We have data on two random samples of diamonds: one with diamonds that weigh 0.99 carats and one with diamonds that weigh 1 carat. Each sample has 23 diamonds. Sample statistics for the price per carat of diamonds in each sample are provided below.
Sample mean = $44.51, s.d. = $13.32, n=23
Sample mean = $57.20, s.d. = $18.19, n=23
Assuming that the conditions for conducting inference using the t-distribution are satisfied, perform a hypothesis test to see if there is a difference in population prices per carat of diamonds that weigh 0.99 carats and 1 carat. (Wickham 2016)
Solutions:
# test-statistic
T = (57.2 - 44.51) / sqrt(13.32^2 / 23 + 18.19^2 / 23)
T
## [1] 2.699393
# p-value
pt(T, df=22, lower.tail=F)
## [1] 0.006548213
With a test-statistic of 2.699 and p-value of .007, there is overwhelming evidence the population mean prices of diamonds are different for those that weigh 0.99 carats and those that weigh 1 carat.
Part A: Explain what a null distribution is and why we are using it.
Answer: It is a distribution that represents statistics from hypothetical samples where the null distribution is actually true.
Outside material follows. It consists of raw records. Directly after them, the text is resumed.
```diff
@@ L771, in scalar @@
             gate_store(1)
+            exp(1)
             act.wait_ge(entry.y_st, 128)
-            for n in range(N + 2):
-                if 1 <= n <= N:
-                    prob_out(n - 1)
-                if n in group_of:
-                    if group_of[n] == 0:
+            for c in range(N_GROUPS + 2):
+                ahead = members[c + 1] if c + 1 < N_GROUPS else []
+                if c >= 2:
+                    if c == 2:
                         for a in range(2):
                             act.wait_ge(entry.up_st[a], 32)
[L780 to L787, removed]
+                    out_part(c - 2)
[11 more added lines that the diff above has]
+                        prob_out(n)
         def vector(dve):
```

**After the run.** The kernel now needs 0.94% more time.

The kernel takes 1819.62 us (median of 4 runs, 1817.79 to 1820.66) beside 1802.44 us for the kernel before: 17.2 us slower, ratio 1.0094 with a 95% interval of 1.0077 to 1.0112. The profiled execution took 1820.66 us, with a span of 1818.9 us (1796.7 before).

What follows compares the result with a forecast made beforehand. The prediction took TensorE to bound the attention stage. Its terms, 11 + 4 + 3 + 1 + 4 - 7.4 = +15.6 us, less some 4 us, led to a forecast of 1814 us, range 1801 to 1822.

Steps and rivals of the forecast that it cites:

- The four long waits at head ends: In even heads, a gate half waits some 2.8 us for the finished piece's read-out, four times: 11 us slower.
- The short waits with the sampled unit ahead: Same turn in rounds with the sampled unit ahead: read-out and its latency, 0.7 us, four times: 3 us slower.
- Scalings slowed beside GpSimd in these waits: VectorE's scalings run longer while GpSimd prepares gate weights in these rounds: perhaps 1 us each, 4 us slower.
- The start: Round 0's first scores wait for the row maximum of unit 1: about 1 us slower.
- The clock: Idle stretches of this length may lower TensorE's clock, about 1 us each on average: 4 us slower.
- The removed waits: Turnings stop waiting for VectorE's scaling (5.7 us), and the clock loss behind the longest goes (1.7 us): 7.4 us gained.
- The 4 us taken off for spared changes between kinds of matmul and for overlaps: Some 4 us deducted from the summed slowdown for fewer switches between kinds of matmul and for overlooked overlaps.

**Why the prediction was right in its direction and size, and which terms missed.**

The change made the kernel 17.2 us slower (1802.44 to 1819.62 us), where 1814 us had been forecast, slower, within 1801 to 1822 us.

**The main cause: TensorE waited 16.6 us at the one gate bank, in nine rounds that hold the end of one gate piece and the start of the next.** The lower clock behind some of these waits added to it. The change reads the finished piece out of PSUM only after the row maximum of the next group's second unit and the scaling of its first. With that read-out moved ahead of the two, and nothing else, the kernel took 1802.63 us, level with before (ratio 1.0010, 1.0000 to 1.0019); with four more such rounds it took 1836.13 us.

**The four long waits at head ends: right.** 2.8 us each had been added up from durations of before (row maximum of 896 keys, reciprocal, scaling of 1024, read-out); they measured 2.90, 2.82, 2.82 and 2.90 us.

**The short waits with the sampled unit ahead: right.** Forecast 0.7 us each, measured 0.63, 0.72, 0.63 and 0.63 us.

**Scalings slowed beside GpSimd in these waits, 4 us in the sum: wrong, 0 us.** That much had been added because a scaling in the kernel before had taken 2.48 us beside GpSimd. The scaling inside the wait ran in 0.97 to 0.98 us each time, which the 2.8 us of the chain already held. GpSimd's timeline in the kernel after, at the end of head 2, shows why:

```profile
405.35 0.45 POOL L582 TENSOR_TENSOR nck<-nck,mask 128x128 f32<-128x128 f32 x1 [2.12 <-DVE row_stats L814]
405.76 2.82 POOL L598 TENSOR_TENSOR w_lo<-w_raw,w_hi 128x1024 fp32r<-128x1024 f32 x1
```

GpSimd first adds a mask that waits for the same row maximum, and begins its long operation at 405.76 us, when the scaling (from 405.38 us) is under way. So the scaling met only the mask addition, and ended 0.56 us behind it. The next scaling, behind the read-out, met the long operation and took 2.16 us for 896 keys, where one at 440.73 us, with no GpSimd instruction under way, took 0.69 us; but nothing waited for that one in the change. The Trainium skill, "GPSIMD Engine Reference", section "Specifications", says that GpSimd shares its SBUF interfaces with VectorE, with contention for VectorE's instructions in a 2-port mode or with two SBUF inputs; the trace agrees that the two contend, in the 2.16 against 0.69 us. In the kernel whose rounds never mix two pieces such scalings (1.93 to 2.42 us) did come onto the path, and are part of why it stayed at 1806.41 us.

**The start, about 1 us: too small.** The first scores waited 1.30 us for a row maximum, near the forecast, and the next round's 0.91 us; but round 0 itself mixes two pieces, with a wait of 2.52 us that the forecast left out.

It gives us a point of comparison for the statistic we get from our study: we can see if it matches up with the distribution. The following in B-D are examples of Null distribution.
For the following, explain what the following symbols mean. Not just the names, but the deeper meaning. Start your explanation with “For repeated samples…”.
Part B: \(\widehat{p} \sim N(p_0, \sqrt{p_0(1-p_0)/n})\)
Answer: For repeated samples of size n and a true population proportion of \(p_0\), plotting the sample proportions will create a Normal distribution with a mean of \(p_0\) and standard deviation of \(\sqrt{p_0(1-p_0)/n})\).
Part C: \(\frac{\bar{x}-\mu_0}{s/\sqrt{n}} \sim t_{n-1}\)
Answer: For repeated samples of size n and a true population mean of \(\mu_0\), plotting the test-statistics (\(\frac{\bar{x}-\mu_0}{s/\sqrt{n}}\)) from these samples will create a t-distribution with \(n-1\) degrees of freedom.
Part D: \(\frac{(\bar{x}_1 - \bar{x}_2)}{\sqrt{\frac{s_1^2}{n1}+\frac{s_2^2}{n_2}}} \sim t_{min(n_1, n_2)-1}\)
For repeated samples of size \(n_1\) and \(n_2\) from populations with equal means, plotting the test statistics (a function of sample mean differences and standard error) will create a t-distribution with \(n_1 -1\) or \(n_2 -1\) df (whichever is smaller).
Part A: Why do we calculate a test-statistic?
Answer: The associated null distribution is much easier to work with.
Part B: Why do we sometimes call tests left, right, or two-tailed tests?
Answer: It corresponds to which side of the distribution we use to compute a p-value.
Part C: Now that you have seen a few examples of p-values, in non-statistical jargon: What do they tell us about our data/sample?
Answer: They tell us whether the data matches up with the null hypothesis. They do not tell us how likely or unlikely the null hypothesis is.